WHAT THIS TASK INVOLVES
Lines from the top of the entries down to the line with "and 1.25 MB |" must be set down exactly as they stand, with both ends retained.

RECORDS SUPPLIED
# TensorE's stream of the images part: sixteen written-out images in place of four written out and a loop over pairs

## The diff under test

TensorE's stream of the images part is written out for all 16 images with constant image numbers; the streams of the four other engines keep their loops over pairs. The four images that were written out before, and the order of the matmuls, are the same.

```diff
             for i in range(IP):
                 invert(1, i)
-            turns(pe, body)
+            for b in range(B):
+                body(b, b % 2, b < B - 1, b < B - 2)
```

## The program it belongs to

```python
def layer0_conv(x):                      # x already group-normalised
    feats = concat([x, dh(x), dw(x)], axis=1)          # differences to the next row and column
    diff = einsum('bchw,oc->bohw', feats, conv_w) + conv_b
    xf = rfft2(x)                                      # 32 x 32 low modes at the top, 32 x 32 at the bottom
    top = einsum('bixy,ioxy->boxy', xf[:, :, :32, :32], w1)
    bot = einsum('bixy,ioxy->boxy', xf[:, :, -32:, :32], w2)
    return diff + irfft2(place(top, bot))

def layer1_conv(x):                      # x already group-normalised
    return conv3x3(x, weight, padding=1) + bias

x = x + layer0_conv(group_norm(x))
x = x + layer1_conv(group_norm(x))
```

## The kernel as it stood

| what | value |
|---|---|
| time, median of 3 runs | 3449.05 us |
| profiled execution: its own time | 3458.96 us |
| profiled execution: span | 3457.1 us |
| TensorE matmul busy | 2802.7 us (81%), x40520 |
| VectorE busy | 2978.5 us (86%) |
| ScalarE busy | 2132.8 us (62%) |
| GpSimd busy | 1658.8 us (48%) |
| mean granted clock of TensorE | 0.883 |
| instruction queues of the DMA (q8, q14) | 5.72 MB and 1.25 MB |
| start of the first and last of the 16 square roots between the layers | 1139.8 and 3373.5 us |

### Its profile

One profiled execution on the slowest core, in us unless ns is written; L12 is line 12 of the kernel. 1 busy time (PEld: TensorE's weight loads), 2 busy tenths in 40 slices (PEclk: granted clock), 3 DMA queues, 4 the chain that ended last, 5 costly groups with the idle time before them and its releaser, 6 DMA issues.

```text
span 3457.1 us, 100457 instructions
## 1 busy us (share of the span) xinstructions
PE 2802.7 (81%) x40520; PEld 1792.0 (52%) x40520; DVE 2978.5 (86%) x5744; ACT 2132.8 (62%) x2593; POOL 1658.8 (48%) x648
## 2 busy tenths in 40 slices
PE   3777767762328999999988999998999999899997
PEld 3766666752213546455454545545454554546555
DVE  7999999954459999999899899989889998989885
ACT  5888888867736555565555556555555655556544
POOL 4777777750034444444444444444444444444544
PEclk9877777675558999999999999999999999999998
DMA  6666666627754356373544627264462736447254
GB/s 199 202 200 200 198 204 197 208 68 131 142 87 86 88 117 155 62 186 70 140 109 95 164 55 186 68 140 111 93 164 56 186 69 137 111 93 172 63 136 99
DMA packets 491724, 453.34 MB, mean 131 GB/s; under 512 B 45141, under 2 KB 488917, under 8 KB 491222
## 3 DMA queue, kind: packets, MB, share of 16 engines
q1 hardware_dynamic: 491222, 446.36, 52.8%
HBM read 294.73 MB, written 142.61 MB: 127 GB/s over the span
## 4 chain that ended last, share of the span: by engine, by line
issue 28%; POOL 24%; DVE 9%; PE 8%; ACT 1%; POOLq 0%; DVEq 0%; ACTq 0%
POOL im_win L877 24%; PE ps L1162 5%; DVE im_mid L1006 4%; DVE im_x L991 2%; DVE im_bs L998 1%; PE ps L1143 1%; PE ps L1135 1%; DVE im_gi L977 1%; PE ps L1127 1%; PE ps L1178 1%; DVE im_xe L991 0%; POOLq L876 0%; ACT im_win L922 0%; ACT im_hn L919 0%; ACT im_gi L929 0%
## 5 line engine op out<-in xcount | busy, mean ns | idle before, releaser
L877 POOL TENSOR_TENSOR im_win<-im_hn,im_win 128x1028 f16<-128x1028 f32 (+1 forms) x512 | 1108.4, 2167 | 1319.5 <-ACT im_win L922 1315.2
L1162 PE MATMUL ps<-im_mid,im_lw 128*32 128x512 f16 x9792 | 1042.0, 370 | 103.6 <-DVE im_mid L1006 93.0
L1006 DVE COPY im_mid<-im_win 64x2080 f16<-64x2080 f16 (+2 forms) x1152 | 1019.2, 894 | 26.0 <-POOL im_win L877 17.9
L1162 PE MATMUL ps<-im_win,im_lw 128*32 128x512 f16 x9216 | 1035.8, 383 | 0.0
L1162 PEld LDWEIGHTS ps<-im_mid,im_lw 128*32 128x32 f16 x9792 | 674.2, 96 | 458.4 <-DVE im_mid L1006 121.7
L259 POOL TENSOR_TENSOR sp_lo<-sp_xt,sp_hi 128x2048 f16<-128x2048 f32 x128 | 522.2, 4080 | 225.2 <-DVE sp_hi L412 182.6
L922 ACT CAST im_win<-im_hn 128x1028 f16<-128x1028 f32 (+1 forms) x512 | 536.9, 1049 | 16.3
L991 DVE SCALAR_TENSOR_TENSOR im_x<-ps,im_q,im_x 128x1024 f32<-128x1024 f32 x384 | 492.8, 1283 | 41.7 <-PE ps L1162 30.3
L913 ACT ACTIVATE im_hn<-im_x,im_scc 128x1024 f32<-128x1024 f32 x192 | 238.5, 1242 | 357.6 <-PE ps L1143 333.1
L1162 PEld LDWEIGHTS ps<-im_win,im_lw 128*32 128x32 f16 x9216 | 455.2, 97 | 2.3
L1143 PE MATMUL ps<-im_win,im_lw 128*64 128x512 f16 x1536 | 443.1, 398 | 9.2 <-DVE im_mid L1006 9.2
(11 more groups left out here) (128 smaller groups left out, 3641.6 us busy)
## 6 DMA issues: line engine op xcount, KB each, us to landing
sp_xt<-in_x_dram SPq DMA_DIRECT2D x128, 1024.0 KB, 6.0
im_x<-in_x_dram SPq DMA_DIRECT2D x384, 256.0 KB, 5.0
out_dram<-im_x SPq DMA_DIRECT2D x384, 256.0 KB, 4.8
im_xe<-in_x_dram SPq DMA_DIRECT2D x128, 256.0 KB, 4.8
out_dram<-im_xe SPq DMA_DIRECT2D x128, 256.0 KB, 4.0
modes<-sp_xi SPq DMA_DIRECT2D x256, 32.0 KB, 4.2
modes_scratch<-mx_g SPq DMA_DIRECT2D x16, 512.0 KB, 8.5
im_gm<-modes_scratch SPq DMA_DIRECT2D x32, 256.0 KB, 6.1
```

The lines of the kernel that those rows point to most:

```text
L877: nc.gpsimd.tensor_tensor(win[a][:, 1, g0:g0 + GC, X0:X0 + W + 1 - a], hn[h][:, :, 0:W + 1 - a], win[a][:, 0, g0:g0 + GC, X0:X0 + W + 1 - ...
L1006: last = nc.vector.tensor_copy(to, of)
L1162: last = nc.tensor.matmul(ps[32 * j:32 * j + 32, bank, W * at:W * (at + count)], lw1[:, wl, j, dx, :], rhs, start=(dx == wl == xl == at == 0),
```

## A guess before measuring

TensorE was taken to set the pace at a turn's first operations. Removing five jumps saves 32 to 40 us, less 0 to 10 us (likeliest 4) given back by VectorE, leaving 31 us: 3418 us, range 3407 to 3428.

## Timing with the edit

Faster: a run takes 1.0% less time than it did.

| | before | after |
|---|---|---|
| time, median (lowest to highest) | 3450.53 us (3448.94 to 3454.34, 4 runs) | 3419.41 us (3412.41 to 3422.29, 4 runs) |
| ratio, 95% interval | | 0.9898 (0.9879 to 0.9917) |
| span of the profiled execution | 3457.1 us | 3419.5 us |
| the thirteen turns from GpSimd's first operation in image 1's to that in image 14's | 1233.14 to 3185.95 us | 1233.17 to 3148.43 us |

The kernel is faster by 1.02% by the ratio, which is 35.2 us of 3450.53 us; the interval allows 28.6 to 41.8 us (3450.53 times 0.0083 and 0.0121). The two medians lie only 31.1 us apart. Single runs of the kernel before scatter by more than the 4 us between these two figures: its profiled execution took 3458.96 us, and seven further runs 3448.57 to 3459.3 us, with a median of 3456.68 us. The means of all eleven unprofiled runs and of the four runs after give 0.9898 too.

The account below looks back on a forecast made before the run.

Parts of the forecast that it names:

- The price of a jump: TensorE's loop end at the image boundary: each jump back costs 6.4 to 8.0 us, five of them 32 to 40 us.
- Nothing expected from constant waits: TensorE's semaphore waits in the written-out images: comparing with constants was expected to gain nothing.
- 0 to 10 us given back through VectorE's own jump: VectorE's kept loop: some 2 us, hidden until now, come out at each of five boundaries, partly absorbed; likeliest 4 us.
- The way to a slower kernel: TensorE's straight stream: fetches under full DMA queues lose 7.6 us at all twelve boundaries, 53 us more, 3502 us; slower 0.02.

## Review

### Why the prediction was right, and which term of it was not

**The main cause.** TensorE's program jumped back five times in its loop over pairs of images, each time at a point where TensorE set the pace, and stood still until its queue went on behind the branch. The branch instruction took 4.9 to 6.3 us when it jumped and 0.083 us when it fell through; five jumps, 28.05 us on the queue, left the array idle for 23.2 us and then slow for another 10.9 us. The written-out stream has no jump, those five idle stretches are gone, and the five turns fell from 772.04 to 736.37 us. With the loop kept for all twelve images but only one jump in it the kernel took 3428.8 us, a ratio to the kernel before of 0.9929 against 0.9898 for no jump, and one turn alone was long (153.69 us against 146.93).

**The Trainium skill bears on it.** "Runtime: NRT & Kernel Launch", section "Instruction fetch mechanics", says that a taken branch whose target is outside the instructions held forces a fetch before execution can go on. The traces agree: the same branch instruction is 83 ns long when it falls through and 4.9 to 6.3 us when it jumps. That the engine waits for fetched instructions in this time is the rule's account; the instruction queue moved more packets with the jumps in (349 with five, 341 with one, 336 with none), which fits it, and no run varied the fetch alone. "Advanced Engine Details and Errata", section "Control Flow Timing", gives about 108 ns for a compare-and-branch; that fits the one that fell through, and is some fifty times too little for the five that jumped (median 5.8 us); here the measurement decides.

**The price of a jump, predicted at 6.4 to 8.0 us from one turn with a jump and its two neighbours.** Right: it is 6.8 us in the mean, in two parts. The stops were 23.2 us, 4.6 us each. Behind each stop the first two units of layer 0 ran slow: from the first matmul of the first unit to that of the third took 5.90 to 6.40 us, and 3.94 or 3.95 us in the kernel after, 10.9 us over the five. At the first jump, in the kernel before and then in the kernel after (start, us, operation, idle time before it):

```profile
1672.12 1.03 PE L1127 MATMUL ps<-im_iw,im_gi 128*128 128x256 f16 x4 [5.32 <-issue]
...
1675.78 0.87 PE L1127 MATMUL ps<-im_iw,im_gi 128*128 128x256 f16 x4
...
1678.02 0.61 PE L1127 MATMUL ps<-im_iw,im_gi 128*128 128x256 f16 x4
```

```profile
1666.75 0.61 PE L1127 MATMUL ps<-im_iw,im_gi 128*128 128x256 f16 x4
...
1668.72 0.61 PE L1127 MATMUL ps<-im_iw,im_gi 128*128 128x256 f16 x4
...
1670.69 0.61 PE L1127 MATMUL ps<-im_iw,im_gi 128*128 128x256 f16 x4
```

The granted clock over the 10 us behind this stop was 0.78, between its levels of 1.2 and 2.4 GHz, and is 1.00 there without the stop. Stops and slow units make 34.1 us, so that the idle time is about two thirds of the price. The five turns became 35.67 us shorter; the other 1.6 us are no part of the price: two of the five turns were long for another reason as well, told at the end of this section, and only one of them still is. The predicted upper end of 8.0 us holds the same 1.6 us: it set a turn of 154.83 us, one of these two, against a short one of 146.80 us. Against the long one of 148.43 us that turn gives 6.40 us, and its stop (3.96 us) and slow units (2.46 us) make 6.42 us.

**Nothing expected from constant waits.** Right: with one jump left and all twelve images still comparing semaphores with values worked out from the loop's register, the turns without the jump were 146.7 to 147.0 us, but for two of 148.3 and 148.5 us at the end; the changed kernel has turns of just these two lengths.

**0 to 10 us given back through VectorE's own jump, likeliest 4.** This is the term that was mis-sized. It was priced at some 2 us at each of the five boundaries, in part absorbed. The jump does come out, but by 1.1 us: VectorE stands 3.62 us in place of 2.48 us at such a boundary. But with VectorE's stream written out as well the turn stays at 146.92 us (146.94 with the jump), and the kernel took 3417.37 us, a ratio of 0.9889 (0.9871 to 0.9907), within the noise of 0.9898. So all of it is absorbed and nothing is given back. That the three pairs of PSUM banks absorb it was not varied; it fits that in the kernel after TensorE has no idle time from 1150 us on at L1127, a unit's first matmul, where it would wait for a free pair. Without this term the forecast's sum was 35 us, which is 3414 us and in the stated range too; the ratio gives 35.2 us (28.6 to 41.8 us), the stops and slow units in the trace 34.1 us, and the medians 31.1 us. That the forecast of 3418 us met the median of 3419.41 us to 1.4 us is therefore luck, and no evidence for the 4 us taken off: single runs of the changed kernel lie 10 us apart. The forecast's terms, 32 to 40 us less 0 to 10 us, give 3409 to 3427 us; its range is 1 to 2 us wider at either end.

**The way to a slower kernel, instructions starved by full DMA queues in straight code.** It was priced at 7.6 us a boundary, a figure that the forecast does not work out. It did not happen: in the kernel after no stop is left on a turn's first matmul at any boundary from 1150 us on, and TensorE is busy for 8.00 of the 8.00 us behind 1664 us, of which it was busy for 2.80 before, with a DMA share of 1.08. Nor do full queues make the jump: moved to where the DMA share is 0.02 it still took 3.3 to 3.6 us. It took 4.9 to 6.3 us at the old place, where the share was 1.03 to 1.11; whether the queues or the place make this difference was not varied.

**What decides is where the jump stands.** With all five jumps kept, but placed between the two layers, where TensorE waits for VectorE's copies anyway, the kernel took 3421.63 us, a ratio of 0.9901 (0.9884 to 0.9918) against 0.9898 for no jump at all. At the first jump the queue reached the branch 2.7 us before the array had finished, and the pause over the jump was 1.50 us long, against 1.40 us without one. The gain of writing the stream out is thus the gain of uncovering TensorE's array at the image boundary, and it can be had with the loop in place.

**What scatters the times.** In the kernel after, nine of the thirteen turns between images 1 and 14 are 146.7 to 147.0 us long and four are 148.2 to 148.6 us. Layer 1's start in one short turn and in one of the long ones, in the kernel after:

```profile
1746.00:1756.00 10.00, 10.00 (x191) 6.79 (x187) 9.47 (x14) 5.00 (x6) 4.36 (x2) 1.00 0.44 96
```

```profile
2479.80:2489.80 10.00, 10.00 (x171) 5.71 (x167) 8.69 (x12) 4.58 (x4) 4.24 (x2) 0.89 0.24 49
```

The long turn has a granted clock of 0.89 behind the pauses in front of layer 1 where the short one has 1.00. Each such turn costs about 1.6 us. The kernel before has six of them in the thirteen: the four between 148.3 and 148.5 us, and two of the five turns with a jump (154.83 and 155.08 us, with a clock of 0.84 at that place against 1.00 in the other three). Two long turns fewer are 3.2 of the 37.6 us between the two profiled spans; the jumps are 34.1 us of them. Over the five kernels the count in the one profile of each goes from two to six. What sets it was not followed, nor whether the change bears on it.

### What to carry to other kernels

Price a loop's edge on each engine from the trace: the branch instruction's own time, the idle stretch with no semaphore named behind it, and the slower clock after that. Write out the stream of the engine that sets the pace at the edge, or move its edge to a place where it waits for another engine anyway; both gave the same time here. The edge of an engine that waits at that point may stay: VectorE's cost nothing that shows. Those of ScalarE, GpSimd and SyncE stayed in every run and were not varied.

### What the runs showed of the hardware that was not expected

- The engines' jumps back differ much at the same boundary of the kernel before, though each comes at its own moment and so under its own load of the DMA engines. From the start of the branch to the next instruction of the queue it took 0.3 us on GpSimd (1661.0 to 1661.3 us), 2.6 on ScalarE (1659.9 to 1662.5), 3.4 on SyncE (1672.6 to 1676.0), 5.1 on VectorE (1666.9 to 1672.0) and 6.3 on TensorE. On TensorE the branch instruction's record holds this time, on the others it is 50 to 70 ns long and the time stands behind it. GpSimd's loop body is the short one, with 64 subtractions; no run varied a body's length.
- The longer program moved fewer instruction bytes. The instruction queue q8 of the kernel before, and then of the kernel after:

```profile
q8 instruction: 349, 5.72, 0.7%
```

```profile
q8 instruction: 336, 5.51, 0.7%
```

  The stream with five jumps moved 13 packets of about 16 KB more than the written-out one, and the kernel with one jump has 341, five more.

RESPONSE TO THIS TASK
# TensorE's stream of the images part: sixteen written-out images in place of four written out and a loop over pairs

## The diff under test

TensorE's stream of the images part is written out for all 16 images with constant image numbers; the streams of the four other engines keep their loops over pairs. The four images that were written out before, and the order of the matmuls, are the same.

```diff
             for i in range(IP):
                 invert(1, i)
-            turns(pe, body)
+            for b in range(B):
+                body(b, b % 2, b < B - 1, b < B - 2)
```

## The program it belongs to

```python
def layer0_conv(x):                      # x already group-normalised
    feats = concat([x, dh(x), dw(x)], axis=1)          # differences to the next row and column
    diff = einsum('bchw,oc->bohw', feats, conv_w) + conv_b
    xf = rfft2(x)                                      # 32 x 32 low modes at the top, 32 x 32 at the bottom
    top = einsum('bixy,ioxy->boxy', xf[:, :, :32, :32], w1)
    bot = einsum('bixy,ioxy->boxy', xf[:, :, -32:, :32], w2)
    return diff + irfft2(place(top, bot))

def layer1_conv(x):                      # x already group-normalised
    return conv3x3(x, weight, padding=1) + bias

x = x + layer0_conv(group_norm(x))
x = x + layer1_conv(group_norm(x))
```

## The kernel as it stood

| what | value |
|---|---|
| time, median of 3 runs | 3449.05 us |
| profiled execution: its own time | 3458.96 us |
| profiled execution: span | 3457.1 us |
| TensorE matmul busy | 2802.7 us (81%), x40520 |
| VectorE busy | 2978.5 us (86%) |
| ScalarE busy | 2132.8 us (62%) |
| GpSimd busy | 1658.8 us (48%) |
| mean granted clock of TensorE | 0.883 |
| instruction queues of the DMA (q8, q14) | 5.72 MB and 1.25 MB |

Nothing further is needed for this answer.